Postpartum metritis in dairy cows is characterized by an enlarged uterus and fetid red-brown or purulent uterine discharge that is typically diagnosed within 7–10 d postpartum. The expectation is that 10–20 % of dairy cows will develop metritis after calving [[1], [2], [3]]. Most cows recover from metritis within the first month postpartum. Cows with metritis are at an increased risk of developing chronic uterine inflammation (endometritis), which can have long-term negative effects on fertility [4,5]. In addition to uterine disease, postpartum cows may experience negative energy balance and associated metabolic disease postpartum that can affect fertility [6,7]. One current hypothesis for infertility in postpartum cows is that the combined effects of uterine and metabolic disease have a negative effect on oocyte quality leading to defects in fertilization or early embryonic development [2,[6], [7], [8]].

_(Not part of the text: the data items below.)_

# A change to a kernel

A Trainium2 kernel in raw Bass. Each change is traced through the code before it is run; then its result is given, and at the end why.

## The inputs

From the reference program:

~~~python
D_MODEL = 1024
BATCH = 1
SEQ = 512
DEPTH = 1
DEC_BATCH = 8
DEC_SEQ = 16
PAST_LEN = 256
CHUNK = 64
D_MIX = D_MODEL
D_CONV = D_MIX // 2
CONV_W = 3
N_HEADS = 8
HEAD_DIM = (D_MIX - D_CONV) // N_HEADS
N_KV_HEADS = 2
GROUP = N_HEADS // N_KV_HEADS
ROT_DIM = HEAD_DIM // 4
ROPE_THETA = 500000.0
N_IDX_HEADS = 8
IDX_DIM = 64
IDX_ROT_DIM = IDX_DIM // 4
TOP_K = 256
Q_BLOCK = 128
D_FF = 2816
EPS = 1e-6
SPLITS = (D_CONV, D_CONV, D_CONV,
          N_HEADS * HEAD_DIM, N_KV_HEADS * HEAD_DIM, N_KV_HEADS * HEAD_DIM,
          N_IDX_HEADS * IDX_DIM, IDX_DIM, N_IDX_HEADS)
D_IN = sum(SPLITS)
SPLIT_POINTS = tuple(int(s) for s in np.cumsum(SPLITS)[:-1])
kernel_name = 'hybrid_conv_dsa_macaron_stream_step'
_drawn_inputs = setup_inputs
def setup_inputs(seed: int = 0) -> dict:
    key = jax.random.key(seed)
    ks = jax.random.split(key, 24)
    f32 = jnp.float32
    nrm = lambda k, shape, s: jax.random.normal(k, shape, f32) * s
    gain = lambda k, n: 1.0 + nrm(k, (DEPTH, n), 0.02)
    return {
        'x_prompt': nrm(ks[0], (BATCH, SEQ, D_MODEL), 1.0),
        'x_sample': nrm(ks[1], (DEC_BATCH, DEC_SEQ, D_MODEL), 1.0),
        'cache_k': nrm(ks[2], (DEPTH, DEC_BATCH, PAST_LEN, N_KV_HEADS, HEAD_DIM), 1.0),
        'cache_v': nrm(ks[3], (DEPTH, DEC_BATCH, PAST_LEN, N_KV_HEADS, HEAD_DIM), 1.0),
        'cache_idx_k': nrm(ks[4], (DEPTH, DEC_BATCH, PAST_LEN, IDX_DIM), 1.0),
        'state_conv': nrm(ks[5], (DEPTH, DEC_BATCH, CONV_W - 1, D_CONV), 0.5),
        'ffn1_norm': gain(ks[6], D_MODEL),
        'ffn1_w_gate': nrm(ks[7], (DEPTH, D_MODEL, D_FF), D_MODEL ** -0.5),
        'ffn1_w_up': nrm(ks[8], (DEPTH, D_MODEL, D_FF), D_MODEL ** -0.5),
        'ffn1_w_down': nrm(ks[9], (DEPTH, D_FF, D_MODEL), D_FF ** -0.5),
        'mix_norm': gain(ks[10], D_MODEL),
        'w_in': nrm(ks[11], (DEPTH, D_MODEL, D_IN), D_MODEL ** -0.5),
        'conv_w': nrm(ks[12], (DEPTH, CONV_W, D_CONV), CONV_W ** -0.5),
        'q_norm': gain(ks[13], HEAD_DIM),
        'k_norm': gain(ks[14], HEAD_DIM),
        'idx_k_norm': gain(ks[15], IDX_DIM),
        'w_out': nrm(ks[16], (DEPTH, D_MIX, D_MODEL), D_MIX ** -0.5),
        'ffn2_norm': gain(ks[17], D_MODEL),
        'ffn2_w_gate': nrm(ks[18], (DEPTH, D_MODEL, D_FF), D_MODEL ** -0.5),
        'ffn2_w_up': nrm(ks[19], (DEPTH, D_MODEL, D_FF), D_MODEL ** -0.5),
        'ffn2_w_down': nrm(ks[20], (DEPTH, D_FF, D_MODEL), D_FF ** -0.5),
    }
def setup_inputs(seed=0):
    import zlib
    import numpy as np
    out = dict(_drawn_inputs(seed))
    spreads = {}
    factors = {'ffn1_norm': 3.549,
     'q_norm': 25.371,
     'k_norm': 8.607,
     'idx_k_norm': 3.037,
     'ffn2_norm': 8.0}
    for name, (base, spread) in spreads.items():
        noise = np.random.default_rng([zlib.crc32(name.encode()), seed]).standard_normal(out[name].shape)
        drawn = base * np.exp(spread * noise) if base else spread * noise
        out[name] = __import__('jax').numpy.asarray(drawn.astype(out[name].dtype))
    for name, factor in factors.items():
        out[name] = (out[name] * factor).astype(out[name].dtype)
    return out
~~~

Most studies testing the effects of inflammatory molecules or metabolites use oocytes removed from healthy cows and treated in vitro. Fewer studies have performed similar work on the whole animal. Dickson et al. [9] experimentally induced endometritis in nonlactating dairy cows and reported a reduction in embryo development to the morula stage following in vitro fertilization of aspirated oocytes. Ribeiro et al. [10] flushed embryos from postpartum cows and reported a reduction in cleaved, live, and high-quality embryos in cows that previously experienced uterine disease.

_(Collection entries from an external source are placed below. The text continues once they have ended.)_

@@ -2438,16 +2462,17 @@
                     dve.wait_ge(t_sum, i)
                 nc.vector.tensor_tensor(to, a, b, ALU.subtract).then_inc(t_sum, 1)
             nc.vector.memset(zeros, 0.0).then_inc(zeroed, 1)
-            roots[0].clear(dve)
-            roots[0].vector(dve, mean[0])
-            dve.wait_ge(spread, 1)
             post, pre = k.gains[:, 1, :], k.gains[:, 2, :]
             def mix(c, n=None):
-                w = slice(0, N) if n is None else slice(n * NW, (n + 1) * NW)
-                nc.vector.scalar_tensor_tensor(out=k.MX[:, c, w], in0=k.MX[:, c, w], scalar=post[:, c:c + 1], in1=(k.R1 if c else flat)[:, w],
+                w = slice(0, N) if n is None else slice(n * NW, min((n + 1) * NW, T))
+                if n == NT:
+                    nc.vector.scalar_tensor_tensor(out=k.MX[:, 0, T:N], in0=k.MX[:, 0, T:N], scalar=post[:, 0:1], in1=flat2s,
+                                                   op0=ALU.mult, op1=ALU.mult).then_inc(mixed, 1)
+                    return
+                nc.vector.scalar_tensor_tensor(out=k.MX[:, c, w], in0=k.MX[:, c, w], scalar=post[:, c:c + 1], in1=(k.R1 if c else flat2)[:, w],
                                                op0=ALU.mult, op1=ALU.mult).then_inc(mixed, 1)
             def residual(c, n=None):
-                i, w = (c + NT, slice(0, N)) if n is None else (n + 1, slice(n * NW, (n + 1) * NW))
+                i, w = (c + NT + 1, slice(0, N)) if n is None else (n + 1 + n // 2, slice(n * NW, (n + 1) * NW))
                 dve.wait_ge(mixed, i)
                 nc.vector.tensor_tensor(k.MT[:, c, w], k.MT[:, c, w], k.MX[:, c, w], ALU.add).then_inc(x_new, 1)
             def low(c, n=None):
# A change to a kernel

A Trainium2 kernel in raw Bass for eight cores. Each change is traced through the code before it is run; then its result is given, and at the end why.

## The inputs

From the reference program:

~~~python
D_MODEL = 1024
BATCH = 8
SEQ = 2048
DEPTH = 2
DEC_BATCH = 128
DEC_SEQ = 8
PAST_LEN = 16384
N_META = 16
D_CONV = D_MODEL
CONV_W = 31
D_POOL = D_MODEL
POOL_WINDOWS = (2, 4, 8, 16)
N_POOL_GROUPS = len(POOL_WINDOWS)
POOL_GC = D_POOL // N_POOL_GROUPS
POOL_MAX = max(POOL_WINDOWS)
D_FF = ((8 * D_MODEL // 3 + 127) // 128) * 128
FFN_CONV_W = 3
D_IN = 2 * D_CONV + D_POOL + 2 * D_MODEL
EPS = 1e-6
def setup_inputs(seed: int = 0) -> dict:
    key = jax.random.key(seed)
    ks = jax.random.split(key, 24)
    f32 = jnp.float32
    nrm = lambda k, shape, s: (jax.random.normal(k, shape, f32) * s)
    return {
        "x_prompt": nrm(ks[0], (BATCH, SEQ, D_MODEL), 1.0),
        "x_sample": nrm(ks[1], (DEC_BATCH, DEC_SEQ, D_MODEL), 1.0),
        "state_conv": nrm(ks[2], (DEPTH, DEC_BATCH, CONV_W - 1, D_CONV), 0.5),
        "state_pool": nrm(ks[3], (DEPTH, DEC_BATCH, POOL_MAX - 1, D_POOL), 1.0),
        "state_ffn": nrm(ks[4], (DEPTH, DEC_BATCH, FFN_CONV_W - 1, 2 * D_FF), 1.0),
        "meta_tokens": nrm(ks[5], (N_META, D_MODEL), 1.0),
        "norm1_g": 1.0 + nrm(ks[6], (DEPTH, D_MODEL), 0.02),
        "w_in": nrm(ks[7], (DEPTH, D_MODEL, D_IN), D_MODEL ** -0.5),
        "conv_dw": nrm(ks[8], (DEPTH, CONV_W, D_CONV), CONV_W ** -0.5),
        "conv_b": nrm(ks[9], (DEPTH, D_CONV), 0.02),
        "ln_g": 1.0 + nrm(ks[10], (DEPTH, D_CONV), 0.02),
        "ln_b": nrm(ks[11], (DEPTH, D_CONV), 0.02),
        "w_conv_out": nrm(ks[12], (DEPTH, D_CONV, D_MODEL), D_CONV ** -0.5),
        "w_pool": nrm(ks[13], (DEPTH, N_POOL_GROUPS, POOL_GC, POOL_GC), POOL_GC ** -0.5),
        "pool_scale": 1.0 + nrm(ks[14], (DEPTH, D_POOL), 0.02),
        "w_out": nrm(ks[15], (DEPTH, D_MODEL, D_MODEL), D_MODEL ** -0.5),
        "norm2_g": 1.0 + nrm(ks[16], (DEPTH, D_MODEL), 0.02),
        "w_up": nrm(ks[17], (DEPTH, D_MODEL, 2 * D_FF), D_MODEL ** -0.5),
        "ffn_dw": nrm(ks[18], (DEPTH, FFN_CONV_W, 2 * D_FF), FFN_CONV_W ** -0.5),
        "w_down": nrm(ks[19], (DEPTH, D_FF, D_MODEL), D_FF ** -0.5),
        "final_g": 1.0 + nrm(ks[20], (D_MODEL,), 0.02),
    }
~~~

In this work, the results of the previous studies [9,10] were extended by specifically working with primiparous postpartum cows with or without metritis, and COC were collected for in vitro embryo production (IVP) during three timepoints: 30, 80, 165 d after parturition. Collectively, this research examines the short-term (oocytes collected at approximately 1 month postpartum) and long-term (oocytes collected at approximately 80–165 d postpartum) effects of early postpartum uterine disease on oocyte developmental capacity. The current study is different from all other previously published work because we worked with early postpartum lactating cows and removed oocytes from cows to separate the biological effect of the oviductal and uterine environment from the capacity of the oocyte to develop. We hypothesized that uterine disease would negatively affect oocyte developmental competence. We also measured the relative importance of systemic factors by measuring an acute phase protein (haptoglobin) and energy metabolites [non-esterified fatty acids (NEFA), beta-hydroxybutyrate (BHB), and glucose] and associating their plasma concentrations postpartum with subsequent developmental competence of the oocyte. Finally, we tested the association between oocyte development and bacterial genera present in the reproductive tract.